Clustering is one of the most basic mental activities used by humans to handle the huge amount of information they receive every day. As such, clustering has been extensively studied in different disciplines including: statistics, pattern recognition, machine learning and data mining. Nevertheless, the body of knowledge concerning clustering has focused on objects represented as feature vectors stored in a single dataset. Clustering in this setting aims at grouping objects of a single type in a single table into clusters using the feature vectors. On the other hand, modern real-world applications are composed of multiple, large interrelated datasets comprising distinct attribute sets and containing objects from many domains; typically such data is stored in an information network. The types of patterns and knowledge desired in these applications goes far beyond grouping similar homogeneous objects, but rather involves unveiling dependency structures in the data in addition to pinpointing hidden associations across objects in multiple datasets and domains. For example consider an information network that contains the domains of authors, papers and conferences. Two authors a1 and a2 may work in the same research field but never publish in the same conference. Hence clustering only the domains of authors and conference would fail to place a1 and a2 in the same cluster; however considering the entire information network would reveal a hidden link via the papers domain, placing a1 and a2 in the same cluster. This form of relational clustering is essential for knowledge discovery in several applications such as: bioinformatics, social networking, and recommender systems.

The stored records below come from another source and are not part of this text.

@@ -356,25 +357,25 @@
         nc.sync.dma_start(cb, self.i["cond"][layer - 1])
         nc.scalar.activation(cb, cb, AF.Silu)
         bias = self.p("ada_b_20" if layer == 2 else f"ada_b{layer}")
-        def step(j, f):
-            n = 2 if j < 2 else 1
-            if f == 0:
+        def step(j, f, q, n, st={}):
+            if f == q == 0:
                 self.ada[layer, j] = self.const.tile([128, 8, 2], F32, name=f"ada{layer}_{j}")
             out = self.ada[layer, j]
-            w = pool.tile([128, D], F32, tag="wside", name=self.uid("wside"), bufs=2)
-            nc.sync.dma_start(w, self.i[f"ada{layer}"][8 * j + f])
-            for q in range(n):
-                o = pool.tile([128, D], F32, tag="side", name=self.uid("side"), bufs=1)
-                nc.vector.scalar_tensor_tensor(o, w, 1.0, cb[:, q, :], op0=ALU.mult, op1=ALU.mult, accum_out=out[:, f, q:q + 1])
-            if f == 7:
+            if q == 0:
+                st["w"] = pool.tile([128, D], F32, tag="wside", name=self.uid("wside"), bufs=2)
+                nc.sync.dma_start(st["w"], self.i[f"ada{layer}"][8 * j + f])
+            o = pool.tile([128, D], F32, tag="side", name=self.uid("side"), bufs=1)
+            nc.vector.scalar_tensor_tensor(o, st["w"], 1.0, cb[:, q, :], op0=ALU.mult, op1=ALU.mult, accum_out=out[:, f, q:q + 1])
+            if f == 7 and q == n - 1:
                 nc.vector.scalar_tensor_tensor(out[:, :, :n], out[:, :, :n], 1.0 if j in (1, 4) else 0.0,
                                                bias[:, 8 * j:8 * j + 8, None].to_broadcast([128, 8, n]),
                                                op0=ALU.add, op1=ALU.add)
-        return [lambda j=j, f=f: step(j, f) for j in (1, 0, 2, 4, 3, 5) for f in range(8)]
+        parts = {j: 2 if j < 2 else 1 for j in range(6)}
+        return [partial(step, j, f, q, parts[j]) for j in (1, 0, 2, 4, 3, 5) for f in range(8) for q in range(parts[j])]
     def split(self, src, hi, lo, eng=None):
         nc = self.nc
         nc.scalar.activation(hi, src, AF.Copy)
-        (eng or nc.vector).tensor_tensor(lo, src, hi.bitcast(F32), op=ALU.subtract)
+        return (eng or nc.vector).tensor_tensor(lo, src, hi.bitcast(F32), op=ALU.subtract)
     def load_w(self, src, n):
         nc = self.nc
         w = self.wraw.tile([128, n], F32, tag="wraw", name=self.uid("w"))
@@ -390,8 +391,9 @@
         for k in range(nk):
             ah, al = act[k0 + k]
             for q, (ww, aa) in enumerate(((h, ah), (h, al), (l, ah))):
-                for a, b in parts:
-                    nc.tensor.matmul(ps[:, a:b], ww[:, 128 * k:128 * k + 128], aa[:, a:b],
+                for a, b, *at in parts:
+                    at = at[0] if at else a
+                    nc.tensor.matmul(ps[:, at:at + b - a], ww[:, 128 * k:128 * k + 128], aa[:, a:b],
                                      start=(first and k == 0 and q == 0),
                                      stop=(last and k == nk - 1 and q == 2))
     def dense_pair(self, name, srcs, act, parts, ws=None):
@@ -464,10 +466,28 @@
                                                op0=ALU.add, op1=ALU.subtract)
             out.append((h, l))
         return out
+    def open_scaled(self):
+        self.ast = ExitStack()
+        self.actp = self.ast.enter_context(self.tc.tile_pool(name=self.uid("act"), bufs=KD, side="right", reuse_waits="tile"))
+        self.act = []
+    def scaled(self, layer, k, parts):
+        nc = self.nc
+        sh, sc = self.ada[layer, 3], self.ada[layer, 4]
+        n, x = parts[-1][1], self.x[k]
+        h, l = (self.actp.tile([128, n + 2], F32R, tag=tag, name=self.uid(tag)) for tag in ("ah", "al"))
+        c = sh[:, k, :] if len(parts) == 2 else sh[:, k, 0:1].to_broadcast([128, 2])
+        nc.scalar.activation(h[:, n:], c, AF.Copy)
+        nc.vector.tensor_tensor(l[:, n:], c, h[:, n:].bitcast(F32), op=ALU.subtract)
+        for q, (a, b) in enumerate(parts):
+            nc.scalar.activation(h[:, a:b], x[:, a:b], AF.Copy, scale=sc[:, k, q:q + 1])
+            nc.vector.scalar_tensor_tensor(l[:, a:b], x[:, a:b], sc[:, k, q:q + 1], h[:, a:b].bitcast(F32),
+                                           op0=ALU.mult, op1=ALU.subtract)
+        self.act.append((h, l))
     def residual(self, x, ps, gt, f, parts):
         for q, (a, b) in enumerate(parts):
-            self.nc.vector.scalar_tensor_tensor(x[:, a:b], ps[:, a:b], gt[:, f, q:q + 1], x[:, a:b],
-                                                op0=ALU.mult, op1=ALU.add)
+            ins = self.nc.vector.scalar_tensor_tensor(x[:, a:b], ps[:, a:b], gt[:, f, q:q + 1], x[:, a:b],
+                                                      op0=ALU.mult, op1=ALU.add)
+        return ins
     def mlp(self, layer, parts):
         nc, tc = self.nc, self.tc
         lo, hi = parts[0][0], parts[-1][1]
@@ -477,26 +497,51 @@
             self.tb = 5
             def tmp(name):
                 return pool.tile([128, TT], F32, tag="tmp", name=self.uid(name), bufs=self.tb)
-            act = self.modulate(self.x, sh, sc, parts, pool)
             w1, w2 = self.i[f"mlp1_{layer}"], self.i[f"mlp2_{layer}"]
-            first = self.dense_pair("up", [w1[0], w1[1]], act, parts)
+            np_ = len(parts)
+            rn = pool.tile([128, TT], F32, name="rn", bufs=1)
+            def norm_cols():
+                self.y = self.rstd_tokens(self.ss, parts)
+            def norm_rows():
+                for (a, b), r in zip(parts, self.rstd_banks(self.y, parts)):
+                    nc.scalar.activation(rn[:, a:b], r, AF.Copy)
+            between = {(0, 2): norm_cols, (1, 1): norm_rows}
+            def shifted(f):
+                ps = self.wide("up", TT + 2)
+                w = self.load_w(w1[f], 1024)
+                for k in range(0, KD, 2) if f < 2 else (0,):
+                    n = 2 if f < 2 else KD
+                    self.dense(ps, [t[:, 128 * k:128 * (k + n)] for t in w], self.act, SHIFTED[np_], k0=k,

Information-network clustering advances knowledge discovery in two manners. First, hidden associations amongst objects from differing domains are unveiled, leading to a better understanding of the hidden structure of the entire network. Second, local clusters of the objects within a domain are sharpened and put into greater context, leading to more accurate local clustering. In order to extract knowledge of this form, information network clustering algorithms must consider 1) overlapping clusters and 2) a clustering structure that relates the clusters. In this dissertation we develop a framework and several algorithms for information network clustering by leveraging the above two fundamental aspects that facilitate knowledge discovery.

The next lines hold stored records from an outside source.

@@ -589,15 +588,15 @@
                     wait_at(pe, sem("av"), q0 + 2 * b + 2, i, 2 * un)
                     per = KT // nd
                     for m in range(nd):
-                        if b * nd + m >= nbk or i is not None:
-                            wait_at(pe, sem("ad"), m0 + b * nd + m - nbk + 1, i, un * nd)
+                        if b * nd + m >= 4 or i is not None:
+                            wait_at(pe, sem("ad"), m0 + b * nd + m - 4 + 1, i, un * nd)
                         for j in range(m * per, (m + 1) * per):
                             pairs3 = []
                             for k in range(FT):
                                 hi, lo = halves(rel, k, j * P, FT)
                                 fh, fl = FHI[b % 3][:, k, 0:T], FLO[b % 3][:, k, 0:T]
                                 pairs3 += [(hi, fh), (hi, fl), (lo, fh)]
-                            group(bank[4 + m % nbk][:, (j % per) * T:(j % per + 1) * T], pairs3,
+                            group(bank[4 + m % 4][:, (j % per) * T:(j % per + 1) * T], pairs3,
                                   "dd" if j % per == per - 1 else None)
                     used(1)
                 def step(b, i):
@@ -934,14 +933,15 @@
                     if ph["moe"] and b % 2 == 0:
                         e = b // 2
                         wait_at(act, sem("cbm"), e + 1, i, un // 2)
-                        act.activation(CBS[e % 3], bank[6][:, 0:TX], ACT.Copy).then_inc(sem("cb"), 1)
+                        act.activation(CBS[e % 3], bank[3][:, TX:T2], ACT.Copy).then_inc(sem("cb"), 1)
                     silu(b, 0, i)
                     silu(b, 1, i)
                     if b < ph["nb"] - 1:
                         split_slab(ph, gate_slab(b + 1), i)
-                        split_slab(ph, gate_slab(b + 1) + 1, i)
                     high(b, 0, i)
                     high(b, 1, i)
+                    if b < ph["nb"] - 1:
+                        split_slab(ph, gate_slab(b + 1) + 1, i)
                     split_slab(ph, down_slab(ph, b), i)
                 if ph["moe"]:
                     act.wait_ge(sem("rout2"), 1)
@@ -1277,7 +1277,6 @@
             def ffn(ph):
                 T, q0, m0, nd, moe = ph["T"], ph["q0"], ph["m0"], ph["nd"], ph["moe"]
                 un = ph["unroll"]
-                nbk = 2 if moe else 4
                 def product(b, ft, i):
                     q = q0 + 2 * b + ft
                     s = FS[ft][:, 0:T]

Current state-of-the-art information network clustering algorithms have had relative success in addressing the computational challenge of high dimensional data; however, the majority of these approaches have not addressed the fundamental aspects of overlapping clusters and clustering structure. In this dissertation, we address the information-network clustering problem from a fresh perspective and introduce a novel framework based on Formal Concept Analysis (FCA). Based on mathematical
order theory, in particular, the theory of complete lattices, FCA provides a rich theoretical basis for investigating and structuring overlapping relational clustering in a single dataset. Shortcomings of previous methods were overcome by extending FCA to information networks, yielding effective and efficient information network clustering algorithms. Several empirical evaluations performed on a large variety of real-world information networks reveal that the FCA-based algorithms work more effectively and efficiently than the current state of the art.